What You Should Do When Your Legacy System Is Choking You!!

When Your Legacy System Is Choking You… Strangle It Back with the Strangler Pattern 🌳🔥
There comes a moment in every engineer’s life when you look at the system you’re working on and think,
“Why is this even still alive?”
That legacy monster that’s been running in production since the early 2000s — spaghetti code, zero tests, mystery logic, and deployment nights that feel more like launching a rocket than pushing code. 😩 And yet…
You can’t just rewrite it.
Budgets don’t allow it.
Stakeholders panic at the mention of “refactoring.”
And deep down, you know a full rewrite is basically a career suicide mission.
So what can you do?
Then Someone Said, “Strangle It.”
No, not literally.
They meant to use the Strangler Pattern — a term that sounded aggressive but weirdly therapeutic at the time.
Like… okay, maybe we can’t kill the legacy system,
but maybe we can choke it off bit by bit. Replace it slowly — one feature at a time — until one day, we wake up and the monster’s gone.
So… What Is the Strangler Pattern?
The term comes from the strangler fig tree — a plant that grows around another tree, wrapping it slowly until the original tree dies and disappears. But it doesn’t kill it in one go — it just… replaces it quietly.
In software, this means:
You put a façade (like a proxy or API gateway) in front of the legacy system.
Then you start pulling features out, rebuilding them in a modern stack, and redirecting traffic.
The old system stays up — untouched for the most part — but over time, it’s doing less and less.
Until it’s doing nothing.
A Real Example From Real-life Scenarios
In one of the projects I worked on, we had a legacy Java system that was:
Using raw SQL everywhere
Built with SOAP APIs (yes, no judgment) 😖
Hosted on a server, no one dared to reboot
We couldn’t afford a rewrite. So we strangled it.
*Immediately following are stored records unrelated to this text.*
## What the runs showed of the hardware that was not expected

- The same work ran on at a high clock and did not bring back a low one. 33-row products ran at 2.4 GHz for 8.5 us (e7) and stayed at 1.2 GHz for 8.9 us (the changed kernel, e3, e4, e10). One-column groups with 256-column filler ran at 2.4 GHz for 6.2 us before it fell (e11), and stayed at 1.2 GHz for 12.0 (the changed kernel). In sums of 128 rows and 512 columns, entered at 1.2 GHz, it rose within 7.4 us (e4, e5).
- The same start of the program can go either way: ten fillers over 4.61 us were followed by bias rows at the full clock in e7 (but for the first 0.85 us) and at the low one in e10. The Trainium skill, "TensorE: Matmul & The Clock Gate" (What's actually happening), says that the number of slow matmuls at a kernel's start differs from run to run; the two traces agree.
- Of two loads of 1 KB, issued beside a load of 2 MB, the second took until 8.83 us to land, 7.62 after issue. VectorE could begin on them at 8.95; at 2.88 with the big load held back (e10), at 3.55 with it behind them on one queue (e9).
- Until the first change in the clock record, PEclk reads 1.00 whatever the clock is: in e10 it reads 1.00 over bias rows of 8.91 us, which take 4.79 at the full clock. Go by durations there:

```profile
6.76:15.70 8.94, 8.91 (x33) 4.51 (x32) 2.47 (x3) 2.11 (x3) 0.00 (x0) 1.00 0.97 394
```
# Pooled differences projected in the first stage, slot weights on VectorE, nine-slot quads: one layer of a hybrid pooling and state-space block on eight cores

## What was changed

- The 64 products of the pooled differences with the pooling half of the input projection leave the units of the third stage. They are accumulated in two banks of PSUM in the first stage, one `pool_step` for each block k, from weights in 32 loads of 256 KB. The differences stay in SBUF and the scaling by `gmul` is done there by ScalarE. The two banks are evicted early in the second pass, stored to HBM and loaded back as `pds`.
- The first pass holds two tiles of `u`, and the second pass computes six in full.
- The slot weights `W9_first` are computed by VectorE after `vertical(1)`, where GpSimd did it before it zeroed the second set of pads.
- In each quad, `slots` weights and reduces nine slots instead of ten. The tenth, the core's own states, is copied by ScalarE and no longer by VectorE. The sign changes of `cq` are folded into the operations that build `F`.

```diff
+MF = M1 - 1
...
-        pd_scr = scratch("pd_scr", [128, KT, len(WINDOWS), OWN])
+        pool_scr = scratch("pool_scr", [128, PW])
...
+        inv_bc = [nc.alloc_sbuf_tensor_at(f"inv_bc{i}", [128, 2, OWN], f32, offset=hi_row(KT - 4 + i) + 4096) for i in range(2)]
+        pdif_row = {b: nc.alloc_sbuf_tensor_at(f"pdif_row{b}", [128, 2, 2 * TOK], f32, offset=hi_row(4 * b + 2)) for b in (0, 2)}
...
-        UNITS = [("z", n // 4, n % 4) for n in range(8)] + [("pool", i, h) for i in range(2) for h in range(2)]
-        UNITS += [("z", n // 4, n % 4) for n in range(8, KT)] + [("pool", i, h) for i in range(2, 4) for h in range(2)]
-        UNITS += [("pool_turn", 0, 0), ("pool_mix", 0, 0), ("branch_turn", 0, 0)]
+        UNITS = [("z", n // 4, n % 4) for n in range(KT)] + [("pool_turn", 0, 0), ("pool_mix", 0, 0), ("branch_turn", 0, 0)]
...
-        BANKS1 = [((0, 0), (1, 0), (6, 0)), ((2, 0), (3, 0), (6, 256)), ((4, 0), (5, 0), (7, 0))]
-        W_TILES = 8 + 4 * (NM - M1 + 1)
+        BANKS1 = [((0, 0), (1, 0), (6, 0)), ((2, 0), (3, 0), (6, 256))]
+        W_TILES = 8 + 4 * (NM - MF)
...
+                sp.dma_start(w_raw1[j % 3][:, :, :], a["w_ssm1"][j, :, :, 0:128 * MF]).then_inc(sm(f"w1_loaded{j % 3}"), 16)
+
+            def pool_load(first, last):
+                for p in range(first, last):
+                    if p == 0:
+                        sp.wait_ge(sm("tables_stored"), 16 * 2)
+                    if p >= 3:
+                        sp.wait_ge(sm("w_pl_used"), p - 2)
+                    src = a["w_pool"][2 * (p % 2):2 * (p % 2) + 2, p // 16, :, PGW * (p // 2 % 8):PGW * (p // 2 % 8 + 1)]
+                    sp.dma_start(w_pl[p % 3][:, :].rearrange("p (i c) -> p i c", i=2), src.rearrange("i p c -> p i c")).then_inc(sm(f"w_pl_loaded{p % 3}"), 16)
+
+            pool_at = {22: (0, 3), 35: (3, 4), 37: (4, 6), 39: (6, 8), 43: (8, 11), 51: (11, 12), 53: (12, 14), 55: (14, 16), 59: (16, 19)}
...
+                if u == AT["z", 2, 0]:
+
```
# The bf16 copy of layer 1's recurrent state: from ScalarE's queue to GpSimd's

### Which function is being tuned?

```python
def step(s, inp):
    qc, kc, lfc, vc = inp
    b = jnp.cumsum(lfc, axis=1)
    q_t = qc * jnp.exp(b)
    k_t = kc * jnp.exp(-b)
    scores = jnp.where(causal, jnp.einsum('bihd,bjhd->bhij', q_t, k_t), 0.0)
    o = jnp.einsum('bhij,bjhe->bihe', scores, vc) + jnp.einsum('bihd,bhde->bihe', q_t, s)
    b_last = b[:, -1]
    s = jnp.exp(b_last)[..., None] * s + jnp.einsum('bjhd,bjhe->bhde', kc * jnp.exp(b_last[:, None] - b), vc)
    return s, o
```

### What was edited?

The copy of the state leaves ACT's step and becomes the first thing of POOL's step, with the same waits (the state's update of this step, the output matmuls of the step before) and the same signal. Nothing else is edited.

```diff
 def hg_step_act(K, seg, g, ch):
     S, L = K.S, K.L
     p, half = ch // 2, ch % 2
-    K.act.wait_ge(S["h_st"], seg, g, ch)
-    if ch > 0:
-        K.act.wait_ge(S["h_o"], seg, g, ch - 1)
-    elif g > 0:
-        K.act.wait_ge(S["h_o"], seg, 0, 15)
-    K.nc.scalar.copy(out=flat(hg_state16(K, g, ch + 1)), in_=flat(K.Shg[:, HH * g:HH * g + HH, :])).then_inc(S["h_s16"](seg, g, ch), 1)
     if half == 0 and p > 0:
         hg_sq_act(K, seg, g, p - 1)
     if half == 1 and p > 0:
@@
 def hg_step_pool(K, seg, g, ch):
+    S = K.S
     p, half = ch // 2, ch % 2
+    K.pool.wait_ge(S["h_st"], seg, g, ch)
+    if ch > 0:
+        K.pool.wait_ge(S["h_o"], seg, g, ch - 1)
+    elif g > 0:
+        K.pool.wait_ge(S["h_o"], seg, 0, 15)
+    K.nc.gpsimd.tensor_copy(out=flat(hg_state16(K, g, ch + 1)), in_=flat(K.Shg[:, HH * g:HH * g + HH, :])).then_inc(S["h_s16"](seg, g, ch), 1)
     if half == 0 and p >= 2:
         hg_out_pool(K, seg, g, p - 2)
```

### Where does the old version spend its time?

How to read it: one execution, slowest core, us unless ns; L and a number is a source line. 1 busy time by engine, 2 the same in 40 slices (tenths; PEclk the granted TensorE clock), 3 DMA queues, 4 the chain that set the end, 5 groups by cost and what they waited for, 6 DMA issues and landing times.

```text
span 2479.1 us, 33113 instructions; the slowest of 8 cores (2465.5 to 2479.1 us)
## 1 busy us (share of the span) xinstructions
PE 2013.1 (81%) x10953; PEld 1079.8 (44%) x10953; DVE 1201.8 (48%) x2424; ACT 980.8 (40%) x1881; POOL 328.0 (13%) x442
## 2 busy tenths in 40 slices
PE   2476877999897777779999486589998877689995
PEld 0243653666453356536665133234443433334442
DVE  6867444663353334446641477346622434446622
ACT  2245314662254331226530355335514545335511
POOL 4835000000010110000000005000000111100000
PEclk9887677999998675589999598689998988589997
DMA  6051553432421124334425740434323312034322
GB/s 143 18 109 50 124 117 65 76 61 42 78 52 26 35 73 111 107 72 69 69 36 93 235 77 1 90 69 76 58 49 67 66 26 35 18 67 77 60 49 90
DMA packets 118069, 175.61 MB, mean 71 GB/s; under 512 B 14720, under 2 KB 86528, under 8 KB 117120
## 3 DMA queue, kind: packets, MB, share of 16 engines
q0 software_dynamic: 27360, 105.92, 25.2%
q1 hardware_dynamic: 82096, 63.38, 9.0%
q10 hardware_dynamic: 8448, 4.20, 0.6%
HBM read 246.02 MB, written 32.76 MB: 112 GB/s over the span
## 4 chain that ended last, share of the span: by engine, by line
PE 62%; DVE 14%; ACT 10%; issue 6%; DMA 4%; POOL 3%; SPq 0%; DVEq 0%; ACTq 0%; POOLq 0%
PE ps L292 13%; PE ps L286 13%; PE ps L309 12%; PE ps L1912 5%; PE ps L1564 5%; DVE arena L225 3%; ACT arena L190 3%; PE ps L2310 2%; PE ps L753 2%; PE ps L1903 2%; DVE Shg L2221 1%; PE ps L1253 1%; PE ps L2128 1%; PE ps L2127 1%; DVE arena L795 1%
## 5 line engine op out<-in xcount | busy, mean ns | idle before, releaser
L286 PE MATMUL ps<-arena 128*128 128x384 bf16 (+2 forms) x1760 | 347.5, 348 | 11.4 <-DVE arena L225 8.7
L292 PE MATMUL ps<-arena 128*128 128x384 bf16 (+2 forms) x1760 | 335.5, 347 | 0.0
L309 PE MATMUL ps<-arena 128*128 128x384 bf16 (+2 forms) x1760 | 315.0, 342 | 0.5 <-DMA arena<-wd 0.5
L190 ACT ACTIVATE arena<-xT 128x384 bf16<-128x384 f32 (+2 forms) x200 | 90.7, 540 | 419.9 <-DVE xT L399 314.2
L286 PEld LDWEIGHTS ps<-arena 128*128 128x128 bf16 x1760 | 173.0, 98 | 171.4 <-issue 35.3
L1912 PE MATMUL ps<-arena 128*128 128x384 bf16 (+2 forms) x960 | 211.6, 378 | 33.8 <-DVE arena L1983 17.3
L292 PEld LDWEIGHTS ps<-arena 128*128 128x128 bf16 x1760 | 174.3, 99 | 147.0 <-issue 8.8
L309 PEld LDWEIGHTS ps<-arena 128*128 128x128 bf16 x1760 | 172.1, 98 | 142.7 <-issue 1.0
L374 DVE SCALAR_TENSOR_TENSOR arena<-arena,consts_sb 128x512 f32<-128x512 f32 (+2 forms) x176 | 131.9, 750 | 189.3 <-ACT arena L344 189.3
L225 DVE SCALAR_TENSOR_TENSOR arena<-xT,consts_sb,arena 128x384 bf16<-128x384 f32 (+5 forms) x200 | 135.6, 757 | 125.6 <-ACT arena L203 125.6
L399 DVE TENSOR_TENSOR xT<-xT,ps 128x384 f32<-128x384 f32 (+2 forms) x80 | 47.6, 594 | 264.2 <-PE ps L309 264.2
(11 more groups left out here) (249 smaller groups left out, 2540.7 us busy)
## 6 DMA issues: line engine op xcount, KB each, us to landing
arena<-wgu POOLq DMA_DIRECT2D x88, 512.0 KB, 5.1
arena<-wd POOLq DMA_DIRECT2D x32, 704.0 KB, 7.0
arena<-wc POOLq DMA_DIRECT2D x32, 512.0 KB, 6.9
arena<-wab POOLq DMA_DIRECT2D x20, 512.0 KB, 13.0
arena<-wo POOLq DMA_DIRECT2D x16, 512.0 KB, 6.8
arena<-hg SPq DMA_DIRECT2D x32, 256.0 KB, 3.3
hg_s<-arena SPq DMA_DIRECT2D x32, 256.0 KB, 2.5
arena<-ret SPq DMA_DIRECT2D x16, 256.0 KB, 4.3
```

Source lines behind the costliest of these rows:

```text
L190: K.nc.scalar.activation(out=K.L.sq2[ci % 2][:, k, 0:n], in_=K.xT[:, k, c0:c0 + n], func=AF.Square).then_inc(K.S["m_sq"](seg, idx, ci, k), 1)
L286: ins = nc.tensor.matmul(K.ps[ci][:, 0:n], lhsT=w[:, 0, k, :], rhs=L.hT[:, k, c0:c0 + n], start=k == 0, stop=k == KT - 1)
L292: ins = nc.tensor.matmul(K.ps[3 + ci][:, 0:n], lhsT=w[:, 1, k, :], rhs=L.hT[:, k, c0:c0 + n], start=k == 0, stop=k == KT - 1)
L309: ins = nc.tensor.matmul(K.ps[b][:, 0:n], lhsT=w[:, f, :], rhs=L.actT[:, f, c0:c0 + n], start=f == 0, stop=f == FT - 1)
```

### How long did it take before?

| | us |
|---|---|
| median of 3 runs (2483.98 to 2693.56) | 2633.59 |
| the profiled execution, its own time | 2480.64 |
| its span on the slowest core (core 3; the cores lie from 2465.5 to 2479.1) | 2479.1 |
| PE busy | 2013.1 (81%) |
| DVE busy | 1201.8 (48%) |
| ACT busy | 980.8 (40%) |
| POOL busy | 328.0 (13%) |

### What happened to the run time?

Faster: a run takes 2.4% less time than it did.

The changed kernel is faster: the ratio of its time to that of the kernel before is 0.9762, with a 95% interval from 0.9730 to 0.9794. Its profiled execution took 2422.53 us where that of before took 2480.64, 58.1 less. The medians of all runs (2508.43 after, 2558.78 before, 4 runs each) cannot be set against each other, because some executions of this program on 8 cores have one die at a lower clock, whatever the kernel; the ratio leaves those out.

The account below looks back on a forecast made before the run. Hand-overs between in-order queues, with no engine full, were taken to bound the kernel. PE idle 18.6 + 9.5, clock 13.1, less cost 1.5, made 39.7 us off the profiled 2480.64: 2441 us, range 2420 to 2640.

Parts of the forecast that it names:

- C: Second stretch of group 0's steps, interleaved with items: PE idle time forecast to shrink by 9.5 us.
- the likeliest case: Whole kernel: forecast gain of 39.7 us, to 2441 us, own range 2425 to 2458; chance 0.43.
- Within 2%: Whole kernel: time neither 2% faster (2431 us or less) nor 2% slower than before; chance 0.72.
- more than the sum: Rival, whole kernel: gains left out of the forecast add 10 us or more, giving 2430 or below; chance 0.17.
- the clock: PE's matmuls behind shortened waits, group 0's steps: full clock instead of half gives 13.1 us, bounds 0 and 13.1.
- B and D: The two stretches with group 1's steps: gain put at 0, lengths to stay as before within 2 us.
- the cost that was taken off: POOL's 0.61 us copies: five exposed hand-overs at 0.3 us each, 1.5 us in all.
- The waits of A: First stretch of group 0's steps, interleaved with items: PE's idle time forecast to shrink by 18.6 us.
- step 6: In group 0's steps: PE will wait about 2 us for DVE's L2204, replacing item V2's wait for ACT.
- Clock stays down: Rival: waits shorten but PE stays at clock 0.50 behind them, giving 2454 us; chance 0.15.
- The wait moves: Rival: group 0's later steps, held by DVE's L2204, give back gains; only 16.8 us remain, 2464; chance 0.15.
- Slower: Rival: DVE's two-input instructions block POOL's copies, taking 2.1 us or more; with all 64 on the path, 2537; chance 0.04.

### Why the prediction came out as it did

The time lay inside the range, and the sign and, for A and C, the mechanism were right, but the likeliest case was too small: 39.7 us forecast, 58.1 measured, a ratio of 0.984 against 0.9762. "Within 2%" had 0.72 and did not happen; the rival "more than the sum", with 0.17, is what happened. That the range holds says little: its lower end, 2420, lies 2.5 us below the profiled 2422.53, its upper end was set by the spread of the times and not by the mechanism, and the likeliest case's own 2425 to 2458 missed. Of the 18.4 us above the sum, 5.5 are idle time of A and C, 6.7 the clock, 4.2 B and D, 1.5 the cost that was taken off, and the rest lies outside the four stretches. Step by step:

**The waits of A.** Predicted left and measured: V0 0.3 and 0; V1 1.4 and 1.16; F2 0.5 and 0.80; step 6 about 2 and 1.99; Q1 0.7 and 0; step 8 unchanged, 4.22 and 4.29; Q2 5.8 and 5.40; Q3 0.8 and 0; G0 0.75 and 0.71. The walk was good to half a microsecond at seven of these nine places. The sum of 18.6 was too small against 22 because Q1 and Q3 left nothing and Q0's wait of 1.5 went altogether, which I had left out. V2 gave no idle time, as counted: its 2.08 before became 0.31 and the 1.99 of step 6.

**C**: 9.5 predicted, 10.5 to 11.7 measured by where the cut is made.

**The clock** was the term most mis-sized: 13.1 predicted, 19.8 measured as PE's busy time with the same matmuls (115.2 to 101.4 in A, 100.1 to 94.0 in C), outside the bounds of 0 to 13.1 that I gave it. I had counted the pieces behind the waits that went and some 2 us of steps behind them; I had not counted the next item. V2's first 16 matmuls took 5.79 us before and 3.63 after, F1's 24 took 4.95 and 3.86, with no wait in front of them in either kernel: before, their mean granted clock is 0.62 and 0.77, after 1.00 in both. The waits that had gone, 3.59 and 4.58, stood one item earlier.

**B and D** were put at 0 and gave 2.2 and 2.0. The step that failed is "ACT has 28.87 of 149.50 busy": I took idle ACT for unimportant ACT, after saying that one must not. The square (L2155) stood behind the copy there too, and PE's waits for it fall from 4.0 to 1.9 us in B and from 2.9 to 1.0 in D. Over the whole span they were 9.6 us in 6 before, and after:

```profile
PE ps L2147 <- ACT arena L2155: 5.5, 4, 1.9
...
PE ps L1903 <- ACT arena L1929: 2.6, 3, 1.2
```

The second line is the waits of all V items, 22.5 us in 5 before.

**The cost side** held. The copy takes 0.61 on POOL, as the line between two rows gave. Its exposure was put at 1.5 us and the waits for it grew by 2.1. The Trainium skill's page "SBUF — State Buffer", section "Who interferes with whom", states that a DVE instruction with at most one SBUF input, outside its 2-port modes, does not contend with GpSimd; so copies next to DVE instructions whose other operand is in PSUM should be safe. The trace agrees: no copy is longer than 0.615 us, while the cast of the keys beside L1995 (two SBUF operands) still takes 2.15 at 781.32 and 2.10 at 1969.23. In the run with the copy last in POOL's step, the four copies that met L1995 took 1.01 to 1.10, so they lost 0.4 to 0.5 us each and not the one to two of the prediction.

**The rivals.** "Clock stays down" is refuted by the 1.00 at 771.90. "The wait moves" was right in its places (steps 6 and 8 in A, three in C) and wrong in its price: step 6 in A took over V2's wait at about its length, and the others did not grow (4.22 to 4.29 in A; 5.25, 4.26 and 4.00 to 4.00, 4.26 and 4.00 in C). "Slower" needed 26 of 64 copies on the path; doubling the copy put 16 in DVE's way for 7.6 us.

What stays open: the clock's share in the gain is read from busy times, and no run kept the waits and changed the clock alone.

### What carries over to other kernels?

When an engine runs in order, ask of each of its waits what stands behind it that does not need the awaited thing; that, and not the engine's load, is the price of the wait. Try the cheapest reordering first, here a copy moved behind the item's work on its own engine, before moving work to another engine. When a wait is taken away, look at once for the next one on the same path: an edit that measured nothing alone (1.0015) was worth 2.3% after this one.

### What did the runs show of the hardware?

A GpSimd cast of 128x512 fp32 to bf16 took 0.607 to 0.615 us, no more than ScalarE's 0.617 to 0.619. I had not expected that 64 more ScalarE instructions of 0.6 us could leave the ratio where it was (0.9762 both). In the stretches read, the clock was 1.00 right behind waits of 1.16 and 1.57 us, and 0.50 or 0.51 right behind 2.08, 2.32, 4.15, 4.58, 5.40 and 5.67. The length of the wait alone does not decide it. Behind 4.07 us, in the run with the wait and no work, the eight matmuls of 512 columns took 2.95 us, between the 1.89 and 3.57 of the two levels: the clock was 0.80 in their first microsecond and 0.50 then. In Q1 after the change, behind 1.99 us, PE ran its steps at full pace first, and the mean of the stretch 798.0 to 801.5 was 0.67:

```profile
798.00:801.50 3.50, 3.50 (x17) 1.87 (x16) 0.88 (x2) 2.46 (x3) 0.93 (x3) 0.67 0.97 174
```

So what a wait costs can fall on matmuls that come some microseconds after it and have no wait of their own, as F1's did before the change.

We started with the email notifications module — it was isolated enough, but broken and annoying.
We built a new microservice in Node.js, connected it to modern tools (SendGrid, queues), and added a reverse proxy in front of the old system. If the request was about emails? → Go to the new service.
Everything else? → Stay on the old monster.
And just like that, the first piece of the legacy system was gone.
What Made It Work?
A Clear Routing Layer: We used NGINX(ingress in EKS) as our decision-maker — simple config switches.
Strong Observability: Logs and metrics for both systems. If something failed, we caught it early.
Start Small, but Painful: We didn’t go for the easiest feature. We picked the one most painful for the team. So replacing it felt like real progress.
Keep the Data Close: We synced data through events (primitive RabbitMQ setup), no fancy CDC tools — just enough to avoid data silos.
What We Learn Along the Way
Some people will resist it. They think it’s “double work.” But it’s not. It’s safe, incremental progress.
You’ll need discipline — two systems mean more complexity, temporarily. But trust me, it’s less painful than breaking the monolith all at once.
You’ll discover parts of the legacy system no one understood. You’ll be shocked how many features no one actually uses anymore. (We found a whole payments module no one had touched in years.)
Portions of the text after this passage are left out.